**Work item**
Report every line of the data that includes "LOOP".

** Dataset records follows **

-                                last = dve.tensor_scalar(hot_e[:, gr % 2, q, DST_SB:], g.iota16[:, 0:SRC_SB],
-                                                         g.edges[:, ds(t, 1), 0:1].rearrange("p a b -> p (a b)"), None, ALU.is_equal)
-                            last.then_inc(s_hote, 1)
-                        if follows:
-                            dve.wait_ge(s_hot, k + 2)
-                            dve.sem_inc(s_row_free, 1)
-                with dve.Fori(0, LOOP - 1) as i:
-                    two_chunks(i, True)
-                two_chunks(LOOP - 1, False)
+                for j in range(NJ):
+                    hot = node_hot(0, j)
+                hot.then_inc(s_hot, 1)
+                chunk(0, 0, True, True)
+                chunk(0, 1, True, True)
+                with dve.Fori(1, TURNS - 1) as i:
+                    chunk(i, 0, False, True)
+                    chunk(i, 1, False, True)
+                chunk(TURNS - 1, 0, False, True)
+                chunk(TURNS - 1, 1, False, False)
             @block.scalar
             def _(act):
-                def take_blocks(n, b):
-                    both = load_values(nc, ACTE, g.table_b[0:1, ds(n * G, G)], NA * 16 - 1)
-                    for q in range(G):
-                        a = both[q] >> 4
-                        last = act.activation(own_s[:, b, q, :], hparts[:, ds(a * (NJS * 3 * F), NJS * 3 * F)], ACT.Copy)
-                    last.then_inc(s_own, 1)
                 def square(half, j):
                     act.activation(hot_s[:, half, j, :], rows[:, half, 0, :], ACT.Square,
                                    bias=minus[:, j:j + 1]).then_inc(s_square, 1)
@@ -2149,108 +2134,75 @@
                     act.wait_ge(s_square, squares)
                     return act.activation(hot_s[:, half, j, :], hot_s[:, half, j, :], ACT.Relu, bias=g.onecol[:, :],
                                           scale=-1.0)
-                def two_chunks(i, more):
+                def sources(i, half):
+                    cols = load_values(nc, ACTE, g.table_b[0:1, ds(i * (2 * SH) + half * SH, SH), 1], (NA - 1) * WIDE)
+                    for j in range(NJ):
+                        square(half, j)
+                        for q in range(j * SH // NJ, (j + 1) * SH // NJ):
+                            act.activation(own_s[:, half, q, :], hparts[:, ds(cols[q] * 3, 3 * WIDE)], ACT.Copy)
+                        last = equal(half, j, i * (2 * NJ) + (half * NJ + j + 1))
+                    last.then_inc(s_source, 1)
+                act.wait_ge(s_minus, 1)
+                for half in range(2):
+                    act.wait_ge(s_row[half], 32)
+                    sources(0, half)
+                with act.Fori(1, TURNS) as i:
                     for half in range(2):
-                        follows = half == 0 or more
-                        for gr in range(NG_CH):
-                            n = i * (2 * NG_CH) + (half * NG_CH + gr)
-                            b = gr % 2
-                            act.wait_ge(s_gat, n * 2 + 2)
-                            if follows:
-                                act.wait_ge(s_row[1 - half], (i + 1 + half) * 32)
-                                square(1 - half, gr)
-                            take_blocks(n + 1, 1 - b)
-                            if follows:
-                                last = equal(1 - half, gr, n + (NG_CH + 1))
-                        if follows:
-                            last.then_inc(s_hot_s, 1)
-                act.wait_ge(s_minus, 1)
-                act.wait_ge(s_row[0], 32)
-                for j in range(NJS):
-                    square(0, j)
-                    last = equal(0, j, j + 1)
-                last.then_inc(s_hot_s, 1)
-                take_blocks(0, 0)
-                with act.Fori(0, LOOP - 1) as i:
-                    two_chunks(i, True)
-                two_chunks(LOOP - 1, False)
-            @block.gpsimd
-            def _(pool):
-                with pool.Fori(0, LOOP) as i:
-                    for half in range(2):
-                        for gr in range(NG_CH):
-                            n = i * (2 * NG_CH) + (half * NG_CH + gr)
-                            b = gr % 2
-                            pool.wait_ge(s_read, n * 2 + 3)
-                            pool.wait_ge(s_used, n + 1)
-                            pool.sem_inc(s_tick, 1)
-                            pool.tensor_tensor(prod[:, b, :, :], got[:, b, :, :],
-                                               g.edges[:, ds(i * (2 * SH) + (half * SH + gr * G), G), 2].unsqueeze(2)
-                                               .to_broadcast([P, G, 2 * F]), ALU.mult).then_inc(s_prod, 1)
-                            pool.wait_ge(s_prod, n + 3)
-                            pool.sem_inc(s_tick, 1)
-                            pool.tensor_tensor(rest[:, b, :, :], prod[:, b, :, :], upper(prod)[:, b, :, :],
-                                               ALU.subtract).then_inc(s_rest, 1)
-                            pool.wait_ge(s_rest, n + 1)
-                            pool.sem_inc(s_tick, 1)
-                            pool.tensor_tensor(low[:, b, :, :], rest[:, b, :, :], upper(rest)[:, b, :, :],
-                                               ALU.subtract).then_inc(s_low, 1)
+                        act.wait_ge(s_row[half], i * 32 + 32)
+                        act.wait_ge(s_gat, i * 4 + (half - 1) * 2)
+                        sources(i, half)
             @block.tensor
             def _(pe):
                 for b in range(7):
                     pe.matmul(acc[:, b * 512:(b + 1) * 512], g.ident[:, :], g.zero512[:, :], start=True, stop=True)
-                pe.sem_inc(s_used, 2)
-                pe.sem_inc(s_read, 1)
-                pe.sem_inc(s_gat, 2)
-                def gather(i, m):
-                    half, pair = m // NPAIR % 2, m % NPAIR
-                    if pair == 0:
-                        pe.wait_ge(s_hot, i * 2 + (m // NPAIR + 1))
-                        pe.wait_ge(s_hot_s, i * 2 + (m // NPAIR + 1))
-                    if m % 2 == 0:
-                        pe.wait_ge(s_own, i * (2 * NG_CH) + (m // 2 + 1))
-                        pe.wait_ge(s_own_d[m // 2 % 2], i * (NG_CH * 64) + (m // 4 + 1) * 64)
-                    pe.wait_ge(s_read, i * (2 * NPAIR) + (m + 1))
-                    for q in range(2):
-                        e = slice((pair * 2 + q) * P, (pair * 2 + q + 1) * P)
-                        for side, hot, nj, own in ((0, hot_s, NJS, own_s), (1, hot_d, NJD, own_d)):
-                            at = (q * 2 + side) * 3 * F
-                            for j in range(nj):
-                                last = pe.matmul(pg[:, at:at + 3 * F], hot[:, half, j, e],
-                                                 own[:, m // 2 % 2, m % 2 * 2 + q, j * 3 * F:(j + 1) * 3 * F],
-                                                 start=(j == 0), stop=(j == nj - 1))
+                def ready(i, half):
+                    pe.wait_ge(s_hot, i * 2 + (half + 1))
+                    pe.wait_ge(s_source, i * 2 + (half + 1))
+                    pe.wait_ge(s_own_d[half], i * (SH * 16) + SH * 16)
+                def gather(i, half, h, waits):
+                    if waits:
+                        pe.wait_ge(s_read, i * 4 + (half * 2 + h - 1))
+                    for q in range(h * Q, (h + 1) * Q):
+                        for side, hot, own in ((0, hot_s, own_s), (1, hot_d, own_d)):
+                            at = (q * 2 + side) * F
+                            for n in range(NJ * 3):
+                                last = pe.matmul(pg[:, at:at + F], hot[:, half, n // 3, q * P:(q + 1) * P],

** End of Dataset records **

**Solved problem**
-                with dve.Fori(0, LOOP - 1) as i:
-                two_chunks(LOOP - 1, False)
-                with act.Fori(0, LOOP - 1) as i:
-                two_chunks(LOOP - 1, False)
-                with pool.Fori(0, LOOP) as i:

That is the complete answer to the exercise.